WORK INSTRUCTION:
From the entries that follow, copy each line in which "rearrange" appears.

● ● ● ● ● ● ●

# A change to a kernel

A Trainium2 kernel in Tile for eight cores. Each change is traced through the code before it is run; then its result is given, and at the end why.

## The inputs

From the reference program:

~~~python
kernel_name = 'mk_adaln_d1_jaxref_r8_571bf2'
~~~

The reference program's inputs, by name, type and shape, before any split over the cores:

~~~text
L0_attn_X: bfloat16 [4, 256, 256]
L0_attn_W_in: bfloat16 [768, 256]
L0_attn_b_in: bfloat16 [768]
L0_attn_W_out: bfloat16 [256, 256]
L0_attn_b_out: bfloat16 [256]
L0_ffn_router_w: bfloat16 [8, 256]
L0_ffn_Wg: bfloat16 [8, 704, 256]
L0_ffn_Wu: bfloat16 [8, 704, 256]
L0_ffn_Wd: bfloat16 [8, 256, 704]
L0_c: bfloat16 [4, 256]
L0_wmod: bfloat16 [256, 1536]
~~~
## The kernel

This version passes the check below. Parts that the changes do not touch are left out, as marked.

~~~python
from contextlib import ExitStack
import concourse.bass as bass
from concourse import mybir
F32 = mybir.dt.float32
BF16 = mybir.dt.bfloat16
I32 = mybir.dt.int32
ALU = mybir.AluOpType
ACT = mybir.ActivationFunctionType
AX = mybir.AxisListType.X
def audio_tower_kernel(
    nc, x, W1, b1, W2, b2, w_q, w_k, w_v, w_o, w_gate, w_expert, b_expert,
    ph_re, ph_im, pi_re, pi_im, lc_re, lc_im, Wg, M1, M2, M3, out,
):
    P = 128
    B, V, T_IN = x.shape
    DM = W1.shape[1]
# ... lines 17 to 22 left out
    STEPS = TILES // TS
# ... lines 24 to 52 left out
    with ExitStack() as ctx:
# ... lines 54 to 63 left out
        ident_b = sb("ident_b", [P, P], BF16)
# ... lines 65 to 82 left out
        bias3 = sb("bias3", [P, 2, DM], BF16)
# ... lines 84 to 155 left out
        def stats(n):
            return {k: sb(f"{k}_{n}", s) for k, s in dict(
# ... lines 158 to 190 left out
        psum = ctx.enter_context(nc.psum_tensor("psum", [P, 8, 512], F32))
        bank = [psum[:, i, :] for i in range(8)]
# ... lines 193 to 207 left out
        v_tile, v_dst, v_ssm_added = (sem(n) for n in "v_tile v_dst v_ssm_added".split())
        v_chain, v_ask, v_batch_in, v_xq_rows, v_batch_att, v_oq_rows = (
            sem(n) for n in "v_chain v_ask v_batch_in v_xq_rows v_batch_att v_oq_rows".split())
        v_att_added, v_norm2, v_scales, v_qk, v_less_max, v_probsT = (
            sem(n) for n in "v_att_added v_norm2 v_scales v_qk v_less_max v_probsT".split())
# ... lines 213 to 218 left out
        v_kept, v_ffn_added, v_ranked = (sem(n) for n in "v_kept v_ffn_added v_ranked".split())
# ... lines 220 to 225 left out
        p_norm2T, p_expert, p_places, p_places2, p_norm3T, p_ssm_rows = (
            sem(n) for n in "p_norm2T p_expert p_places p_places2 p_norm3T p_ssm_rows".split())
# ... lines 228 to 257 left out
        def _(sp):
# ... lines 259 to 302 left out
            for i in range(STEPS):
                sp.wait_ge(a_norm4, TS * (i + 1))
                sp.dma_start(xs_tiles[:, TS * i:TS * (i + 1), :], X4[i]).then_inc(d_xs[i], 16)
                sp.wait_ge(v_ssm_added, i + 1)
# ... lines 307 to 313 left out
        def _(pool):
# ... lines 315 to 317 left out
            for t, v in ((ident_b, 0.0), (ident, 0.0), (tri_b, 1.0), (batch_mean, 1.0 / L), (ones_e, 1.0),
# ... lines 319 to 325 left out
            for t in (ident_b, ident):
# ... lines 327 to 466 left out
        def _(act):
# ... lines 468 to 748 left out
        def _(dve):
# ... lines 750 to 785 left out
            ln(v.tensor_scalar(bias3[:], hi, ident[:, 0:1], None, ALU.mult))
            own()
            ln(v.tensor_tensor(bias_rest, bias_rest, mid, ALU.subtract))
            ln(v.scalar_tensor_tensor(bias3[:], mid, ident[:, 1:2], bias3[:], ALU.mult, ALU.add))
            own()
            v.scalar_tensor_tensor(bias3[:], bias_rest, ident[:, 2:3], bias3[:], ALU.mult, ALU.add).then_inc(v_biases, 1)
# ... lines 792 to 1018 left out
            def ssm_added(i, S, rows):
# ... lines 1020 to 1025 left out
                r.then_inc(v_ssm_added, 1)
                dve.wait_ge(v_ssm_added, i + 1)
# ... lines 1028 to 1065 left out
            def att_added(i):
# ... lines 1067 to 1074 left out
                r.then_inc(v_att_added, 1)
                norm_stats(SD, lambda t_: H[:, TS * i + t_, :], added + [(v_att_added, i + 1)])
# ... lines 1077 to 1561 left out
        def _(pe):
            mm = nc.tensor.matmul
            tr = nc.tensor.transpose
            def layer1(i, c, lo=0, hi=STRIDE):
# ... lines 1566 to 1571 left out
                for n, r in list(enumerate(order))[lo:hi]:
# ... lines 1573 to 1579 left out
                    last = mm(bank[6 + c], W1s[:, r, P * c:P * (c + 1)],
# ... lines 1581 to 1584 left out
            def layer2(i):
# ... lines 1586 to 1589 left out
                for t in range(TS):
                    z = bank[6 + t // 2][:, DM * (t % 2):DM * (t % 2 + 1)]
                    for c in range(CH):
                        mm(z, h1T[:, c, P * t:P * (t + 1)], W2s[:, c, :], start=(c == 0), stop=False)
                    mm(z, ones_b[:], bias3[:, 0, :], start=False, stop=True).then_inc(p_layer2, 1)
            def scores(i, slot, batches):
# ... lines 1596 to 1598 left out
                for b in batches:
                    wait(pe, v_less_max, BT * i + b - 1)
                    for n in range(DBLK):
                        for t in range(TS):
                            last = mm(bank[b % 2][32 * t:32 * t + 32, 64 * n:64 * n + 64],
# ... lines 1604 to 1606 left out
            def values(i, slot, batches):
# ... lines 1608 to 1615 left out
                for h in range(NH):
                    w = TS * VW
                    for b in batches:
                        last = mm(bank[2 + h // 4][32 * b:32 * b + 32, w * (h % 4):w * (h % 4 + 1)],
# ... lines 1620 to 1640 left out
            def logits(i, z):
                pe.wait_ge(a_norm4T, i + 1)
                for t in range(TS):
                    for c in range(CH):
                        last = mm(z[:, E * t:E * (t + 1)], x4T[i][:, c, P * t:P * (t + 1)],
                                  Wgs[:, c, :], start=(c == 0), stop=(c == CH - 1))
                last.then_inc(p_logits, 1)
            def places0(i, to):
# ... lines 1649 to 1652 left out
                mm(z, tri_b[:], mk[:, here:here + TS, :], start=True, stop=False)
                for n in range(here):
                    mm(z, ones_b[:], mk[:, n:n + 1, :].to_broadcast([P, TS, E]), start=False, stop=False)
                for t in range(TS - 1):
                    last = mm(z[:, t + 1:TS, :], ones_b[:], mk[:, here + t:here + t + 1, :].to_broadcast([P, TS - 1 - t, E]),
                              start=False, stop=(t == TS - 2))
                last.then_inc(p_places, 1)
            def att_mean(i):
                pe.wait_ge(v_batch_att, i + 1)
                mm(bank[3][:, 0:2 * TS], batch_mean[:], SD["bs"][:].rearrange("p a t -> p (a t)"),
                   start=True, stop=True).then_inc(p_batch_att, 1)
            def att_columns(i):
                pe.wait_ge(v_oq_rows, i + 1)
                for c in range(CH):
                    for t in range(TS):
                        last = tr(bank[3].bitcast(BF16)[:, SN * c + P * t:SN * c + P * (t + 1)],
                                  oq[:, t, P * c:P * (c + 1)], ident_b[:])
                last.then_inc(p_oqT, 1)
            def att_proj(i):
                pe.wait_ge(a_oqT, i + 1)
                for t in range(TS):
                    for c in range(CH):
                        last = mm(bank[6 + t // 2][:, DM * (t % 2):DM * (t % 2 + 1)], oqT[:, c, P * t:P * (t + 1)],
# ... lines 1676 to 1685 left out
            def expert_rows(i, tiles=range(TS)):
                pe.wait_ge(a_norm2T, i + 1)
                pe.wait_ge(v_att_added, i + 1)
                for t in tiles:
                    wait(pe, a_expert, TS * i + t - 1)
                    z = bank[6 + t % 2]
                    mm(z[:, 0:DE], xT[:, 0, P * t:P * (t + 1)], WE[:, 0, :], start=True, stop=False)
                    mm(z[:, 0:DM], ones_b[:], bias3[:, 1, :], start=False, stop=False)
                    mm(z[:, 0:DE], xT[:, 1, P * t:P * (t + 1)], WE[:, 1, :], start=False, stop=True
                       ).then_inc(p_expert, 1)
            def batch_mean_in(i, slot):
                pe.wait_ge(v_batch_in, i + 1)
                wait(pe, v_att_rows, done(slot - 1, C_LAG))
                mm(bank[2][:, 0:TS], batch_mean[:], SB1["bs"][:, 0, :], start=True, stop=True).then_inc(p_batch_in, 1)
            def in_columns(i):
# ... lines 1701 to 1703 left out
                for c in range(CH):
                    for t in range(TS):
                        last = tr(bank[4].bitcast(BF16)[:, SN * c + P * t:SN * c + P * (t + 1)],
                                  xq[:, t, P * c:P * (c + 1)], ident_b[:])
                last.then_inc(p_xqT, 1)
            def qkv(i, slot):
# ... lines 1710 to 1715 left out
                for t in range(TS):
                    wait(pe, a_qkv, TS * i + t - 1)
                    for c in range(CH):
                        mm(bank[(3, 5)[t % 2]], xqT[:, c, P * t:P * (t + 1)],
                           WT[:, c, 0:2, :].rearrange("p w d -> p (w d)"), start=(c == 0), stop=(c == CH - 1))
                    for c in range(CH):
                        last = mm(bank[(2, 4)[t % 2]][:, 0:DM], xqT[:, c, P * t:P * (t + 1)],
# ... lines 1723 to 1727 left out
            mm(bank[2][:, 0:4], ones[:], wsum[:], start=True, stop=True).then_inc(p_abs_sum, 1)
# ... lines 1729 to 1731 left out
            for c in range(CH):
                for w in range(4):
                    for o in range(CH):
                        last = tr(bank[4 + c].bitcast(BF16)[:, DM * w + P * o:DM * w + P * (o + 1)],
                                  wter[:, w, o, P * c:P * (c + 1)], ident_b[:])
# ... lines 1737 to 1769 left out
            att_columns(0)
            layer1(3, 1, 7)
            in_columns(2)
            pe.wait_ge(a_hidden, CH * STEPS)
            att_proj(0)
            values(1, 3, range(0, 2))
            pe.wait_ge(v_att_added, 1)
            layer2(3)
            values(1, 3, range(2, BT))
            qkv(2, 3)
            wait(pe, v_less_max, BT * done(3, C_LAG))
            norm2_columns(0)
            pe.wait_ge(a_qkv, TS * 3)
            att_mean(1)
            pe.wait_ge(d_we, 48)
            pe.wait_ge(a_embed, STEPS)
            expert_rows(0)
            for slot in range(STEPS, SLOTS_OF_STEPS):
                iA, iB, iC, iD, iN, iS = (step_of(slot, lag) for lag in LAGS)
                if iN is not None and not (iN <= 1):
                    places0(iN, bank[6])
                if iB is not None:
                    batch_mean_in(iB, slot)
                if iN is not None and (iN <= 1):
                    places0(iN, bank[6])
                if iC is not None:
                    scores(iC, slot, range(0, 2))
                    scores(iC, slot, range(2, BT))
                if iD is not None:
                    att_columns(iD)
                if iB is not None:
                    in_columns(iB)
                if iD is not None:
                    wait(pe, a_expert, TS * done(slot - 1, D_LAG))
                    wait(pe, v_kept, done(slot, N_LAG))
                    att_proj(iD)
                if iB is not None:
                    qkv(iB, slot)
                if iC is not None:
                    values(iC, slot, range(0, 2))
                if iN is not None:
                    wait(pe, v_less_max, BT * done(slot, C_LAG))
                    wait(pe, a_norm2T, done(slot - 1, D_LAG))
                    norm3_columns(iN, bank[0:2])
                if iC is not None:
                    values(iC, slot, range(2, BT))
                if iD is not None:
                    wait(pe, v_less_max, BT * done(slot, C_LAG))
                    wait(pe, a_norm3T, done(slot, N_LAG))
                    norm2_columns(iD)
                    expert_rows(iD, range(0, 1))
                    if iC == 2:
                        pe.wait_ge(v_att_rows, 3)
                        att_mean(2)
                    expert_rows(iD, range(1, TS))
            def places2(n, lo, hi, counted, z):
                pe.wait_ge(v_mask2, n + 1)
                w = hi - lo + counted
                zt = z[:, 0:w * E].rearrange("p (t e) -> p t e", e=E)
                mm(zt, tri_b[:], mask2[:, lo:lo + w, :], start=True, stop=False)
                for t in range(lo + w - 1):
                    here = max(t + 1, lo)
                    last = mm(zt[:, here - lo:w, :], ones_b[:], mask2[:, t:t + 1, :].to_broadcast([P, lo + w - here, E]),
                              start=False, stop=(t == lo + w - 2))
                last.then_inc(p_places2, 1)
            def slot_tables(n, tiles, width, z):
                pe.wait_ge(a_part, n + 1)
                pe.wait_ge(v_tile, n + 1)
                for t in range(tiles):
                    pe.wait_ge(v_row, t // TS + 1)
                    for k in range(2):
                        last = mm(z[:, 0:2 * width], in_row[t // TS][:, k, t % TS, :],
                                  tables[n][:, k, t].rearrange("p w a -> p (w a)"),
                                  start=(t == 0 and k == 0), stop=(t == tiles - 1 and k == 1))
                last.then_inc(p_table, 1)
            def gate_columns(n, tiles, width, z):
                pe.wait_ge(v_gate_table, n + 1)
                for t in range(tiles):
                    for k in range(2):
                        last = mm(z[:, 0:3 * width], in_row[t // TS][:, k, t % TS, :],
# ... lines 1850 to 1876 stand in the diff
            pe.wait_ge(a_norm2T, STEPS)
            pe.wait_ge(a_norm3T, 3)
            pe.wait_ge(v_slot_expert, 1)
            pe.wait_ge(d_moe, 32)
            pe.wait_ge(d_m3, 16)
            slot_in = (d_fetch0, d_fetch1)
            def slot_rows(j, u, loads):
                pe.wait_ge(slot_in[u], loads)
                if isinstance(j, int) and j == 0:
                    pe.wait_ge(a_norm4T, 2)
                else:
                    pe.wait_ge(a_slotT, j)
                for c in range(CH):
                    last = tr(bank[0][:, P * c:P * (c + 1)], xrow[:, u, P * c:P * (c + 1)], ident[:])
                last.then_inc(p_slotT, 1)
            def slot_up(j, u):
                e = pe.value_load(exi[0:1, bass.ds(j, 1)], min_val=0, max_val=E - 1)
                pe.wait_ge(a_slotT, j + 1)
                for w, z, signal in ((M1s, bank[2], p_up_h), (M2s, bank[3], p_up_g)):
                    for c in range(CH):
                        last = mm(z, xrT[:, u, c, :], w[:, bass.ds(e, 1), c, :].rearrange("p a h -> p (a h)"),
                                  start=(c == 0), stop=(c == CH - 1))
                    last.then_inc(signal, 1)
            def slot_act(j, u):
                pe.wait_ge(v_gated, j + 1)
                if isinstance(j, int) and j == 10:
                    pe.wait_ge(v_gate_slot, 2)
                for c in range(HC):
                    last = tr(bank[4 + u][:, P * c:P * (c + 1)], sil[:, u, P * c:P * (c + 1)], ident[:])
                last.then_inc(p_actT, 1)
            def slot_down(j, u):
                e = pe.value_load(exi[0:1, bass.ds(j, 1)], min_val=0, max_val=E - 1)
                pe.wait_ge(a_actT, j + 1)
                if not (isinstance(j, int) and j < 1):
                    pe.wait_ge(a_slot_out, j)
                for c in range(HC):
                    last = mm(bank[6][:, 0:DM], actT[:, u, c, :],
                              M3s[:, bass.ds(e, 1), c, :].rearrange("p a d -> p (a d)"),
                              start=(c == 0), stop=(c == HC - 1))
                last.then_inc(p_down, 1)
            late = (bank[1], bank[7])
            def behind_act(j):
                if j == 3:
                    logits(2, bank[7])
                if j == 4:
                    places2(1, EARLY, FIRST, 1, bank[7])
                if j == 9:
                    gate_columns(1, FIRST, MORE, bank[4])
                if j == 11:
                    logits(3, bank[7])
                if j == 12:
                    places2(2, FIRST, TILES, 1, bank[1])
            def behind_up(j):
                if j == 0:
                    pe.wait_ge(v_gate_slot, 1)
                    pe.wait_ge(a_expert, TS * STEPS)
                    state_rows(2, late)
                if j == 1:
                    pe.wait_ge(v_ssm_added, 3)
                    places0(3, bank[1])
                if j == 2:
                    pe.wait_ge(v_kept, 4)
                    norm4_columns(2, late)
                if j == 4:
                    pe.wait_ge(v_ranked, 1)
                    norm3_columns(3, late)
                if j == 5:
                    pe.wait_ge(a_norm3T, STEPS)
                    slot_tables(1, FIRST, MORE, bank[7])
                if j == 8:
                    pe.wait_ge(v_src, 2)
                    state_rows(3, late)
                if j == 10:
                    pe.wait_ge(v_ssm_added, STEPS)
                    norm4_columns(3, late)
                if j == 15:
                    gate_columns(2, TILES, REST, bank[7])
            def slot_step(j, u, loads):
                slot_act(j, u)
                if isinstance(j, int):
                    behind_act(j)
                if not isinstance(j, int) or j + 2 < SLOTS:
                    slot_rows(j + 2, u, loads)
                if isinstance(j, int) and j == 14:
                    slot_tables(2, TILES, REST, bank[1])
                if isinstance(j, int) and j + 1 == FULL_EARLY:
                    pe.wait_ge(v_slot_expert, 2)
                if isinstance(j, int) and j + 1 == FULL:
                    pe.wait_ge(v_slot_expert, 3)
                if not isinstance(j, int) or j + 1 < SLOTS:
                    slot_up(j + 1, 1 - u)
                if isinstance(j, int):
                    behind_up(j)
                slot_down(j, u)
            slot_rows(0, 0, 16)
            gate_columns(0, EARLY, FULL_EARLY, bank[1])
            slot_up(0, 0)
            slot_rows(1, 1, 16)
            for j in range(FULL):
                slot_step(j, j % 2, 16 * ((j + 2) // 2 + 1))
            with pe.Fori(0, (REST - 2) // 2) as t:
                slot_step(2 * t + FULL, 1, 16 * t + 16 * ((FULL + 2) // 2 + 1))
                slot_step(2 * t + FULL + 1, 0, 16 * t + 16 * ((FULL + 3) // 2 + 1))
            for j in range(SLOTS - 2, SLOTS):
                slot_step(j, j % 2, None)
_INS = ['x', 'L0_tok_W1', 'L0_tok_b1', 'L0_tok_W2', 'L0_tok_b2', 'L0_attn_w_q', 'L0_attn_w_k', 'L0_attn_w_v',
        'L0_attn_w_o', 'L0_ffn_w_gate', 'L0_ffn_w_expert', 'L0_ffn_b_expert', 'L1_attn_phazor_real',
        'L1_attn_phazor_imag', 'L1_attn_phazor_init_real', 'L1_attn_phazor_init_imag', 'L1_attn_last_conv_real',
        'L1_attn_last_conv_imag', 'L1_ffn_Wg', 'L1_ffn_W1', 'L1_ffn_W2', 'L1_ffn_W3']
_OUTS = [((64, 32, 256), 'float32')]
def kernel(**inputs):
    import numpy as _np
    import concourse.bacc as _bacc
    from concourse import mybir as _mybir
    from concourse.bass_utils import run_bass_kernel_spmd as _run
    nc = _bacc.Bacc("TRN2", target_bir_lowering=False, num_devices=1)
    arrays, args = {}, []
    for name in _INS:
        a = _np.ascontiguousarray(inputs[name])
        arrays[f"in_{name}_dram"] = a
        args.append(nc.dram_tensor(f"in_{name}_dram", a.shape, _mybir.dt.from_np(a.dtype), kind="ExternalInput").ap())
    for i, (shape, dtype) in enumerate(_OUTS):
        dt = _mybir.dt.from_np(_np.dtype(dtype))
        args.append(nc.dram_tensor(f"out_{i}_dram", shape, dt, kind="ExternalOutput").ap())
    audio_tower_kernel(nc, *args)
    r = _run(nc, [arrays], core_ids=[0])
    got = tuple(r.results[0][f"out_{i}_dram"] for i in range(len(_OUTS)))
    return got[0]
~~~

● ● ● ● ● ● ●

EXERCISE RESPONSE:
                mm(bank[3][:, 0:2 * TS], batch_mean[:], SD["bs"][:].rearrange("p a t -> p (a t)"),
                           WT[:, c, 0:2, :].rearrange("p w d -> p (w d)"), start=(c == 0), stop=(c == CH - 1))
                zt = z[:, 0:w * E].rearrange("p (t e) -> p t e", e=E)
                                  tables[n][:, k, t].rearrange("p w a -> p (w a)"),
                        last = mm(z, xrT[:, u, c, :], w[:, bass.ds(e, 1), c, :].rearrange("p a h -> p (a h)"),
                              M3s[:, bass.ds(e, 1), c, :].rearrange("p a d -> p (a d)"),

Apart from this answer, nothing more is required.